Phase III 24-Week Results
The filing submission for FUZEON was based on 24-week data from two large,
international Phase III trials, TORO 1 and TORO 2 (TORO: "T-20 vs. Optimized
Regimen Only." In the TORO studies, combination therapy with FUZEON reduced
HIV to undetectable levels in the blood in at least twice the percentage of
patients and provided an improved immune response at 24 weeks, as compared
to those who took combination therapy without FUZEON. FUZEON also provided a
significant increase in CD4+ immune cells at 24 weeks.
Additional analyses of TORO 1 24-week data showed that the response of
patients taking FUZEON plus an individualized background regimen surpassed
that of patients on the individualized regimen alone regardless of patient
demographics or treatment history.
More About FUZEON
FUZEON, a fusion inhibitor, is a self-administered twice-daily subcutaneous
injection. Local injection site reactions were the most frequent adverse
events associated with the use of FUZEON. In Phase III clinical studies,
98 percent of patients had at least one local injection site reaction;
however, these reactions were seldom treatment limiting, with only three
percent of patients discontinuing treatment with FUZEON.

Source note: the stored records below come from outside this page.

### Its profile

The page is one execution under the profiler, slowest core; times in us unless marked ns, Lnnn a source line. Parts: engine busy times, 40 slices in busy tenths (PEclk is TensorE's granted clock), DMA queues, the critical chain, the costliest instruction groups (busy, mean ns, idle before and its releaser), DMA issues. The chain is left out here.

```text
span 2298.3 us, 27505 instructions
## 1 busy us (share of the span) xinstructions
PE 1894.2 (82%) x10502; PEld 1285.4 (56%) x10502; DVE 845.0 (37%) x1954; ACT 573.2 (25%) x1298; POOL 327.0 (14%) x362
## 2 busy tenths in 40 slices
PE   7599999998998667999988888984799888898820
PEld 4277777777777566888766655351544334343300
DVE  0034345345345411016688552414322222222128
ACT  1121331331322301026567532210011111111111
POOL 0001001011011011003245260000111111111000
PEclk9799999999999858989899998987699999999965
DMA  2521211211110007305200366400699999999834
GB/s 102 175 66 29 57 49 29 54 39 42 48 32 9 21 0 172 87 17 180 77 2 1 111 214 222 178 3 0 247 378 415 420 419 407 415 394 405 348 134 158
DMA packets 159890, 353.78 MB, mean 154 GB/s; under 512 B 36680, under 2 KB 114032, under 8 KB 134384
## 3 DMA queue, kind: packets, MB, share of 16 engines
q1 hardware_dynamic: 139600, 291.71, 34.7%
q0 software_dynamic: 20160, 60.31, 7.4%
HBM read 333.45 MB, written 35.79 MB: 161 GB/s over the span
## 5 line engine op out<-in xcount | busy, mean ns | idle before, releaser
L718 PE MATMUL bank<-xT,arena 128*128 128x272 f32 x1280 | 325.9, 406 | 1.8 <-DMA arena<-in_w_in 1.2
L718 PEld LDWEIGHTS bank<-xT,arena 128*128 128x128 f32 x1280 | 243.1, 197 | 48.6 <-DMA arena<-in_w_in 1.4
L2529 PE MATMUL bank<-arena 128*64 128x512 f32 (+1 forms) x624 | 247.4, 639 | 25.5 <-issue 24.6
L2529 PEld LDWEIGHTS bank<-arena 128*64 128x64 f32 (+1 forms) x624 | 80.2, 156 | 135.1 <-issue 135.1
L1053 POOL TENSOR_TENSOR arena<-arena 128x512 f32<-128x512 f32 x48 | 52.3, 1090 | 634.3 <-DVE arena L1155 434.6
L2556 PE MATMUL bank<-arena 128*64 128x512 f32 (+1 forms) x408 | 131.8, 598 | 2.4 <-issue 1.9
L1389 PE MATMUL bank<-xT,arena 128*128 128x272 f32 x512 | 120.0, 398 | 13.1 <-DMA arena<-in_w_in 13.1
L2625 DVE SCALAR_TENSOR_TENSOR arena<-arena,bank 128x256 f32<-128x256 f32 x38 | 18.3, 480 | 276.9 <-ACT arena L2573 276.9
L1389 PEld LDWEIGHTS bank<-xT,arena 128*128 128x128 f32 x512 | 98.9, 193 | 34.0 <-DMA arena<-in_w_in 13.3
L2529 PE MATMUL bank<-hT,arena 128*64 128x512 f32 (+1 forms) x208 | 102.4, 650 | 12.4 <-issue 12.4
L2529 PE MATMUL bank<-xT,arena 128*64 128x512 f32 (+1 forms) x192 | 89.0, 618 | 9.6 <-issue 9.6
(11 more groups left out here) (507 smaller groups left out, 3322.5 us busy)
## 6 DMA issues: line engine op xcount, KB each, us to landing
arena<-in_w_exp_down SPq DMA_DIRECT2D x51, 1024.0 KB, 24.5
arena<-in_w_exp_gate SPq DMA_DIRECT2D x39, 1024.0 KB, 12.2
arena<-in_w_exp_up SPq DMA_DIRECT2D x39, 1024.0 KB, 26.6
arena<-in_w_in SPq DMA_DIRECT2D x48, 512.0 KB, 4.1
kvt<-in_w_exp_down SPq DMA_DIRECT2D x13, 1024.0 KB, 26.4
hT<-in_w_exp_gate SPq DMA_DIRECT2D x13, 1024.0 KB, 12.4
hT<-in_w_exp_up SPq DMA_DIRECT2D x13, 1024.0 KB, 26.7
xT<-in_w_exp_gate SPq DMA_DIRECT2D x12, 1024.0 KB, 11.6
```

The addition of FUZEON to background antiretroviral therapy generally
did not increase the frequency or the severity of the majority of adverse
events. The absolute difference in the most common adverse events seen
between FUZEON plus an individualized background regimen of antiretroviral
drugs and individualized background regimen alone was less than five
percent. The events most frequently reported in patients receiving FUZEON
individualized background regimen and higher in patients receiving FUZEON
than in patients who received treatment without FUZEON were, headache,
peripheral neuropathy, dizziness (excluding vertigo), insomnia, depression,
appetite decrease, asthenia, myalgia, constipation and pancreatitis.

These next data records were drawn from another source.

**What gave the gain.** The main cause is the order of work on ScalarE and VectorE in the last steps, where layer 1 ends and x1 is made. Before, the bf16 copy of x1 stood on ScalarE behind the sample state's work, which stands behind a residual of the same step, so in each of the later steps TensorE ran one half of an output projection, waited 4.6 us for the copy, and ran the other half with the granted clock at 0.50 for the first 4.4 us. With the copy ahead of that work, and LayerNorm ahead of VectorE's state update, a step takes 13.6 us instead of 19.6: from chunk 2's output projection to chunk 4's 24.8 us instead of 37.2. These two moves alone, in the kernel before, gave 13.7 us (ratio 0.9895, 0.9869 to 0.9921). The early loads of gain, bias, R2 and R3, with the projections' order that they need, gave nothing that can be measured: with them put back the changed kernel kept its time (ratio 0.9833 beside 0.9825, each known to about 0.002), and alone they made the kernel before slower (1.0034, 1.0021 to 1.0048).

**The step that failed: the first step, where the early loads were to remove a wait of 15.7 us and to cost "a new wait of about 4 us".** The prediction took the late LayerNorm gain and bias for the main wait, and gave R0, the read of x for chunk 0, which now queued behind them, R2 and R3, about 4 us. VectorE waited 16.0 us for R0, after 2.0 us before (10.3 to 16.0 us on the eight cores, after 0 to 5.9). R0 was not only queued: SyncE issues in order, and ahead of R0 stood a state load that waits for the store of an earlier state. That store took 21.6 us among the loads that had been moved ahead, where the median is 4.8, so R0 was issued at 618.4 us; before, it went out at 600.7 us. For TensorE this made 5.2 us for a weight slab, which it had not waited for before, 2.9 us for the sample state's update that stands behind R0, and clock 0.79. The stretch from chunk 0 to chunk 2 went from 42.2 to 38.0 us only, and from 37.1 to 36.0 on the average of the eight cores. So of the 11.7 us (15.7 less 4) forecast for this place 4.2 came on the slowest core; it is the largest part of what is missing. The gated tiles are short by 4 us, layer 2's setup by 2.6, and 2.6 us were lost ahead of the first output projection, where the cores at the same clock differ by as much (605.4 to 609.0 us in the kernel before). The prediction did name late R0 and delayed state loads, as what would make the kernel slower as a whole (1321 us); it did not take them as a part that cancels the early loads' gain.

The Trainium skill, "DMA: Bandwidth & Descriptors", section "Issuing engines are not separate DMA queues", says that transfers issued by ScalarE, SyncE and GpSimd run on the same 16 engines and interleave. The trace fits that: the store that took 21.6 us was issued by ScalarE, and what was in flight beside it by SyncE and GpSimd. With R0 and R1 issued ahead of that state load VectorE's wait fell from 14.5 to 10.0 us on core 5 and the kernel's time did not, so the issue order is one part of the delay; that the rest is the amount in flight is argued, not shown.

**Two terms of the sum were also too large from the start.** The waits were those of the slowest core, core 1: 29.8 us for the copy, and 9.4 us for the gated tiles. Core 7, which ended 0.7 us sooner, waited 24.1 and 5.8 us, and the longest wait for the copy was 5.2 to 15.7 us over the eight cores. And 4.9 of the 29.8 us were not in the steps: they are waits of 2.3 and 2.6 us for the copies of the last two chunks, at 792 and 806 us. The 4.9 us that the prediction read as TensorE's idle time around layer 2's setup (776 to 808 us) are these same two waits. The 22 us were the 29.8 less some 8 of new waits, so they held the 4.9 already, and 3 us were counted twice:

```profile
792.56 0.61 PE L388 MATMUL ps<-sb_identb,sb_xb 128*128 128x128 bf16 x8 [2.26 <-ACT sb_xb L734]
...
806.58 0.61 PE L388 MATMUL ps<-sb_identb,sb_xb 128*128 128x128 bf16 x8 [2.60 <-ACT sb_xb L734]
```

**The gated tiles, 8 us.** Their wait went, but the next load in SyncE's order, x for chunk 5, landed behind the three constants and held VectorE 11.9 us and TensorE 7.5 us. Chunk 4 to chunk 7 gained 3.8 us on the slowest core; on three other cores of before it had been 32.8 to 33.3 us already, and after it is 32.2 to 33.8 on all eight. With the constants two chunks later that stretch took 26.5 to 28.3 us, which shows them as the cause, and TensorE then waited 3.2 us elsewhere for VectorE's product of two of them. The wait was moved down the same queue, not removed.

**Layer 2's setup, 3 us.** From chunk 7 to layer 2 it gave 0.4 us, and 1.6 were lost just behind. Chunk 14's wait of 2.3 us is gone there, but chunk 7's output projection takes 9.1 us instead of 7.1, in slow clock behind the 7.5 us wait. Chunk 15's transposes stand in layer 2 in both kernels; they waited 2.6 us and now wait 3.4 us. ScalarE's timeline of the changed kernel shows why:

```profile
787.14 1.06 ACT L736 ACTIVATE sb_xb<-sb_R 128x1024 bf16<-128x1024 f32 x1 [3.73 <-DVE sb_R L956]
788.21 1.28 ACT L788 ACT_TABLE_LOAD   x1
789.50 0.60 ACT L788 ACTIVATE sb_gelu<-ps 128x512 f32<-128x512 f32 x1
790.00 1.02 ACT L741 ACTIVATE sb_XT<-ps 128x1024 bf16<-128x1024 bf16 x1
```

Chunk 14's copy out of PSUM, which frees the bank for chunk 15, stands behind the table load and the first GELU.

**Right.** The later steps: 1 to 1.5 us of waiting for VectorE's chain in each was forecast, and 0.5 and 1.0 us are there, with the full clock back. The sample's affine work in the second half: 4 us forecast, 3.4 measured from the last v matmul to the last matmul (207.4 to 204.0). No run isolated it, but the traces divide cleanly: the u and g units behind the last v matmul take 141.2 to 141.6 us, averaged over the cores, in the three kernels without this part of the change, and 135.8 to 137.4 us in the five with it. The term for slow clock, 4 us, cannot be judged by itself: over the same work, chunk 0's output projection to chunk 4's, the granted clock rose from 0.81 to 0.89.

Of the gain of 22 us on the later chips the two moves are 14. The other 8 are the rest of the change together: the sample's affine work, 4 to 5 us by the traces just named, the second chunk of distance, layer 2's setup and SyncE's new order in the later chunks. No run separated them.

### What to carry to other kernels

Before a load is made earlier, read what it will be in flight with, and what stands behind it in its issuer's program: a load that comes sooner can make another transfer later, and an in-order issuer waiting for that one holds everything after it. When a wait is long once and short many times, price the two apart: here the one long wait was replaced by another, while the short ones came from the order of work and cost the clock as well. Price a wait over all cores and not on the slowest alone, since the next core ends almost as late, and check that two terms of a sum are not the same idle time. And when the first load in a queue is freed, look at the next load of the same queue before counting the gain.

The majority of adverse events were of mild or moderate intensity.
Access to FUZEON
As increasing numbers of patients with HIV are in need of new therapies,
it is possible that demand for FUZEON may exceed supply at the projected
time of launch in 2003. Roche and Trimeris fully appreciate the compelling
need for FUZEON and are working diligently to bring FUZEON to patients with
the greatest medical need as early as possible and in the greatest number
possible, but also in a manner to ensure continuity of supply. Considerable
investment has already been made and will be further committed to increase
capacity for FUZEON production to accommodate the potentially increasing
demand for this important medication.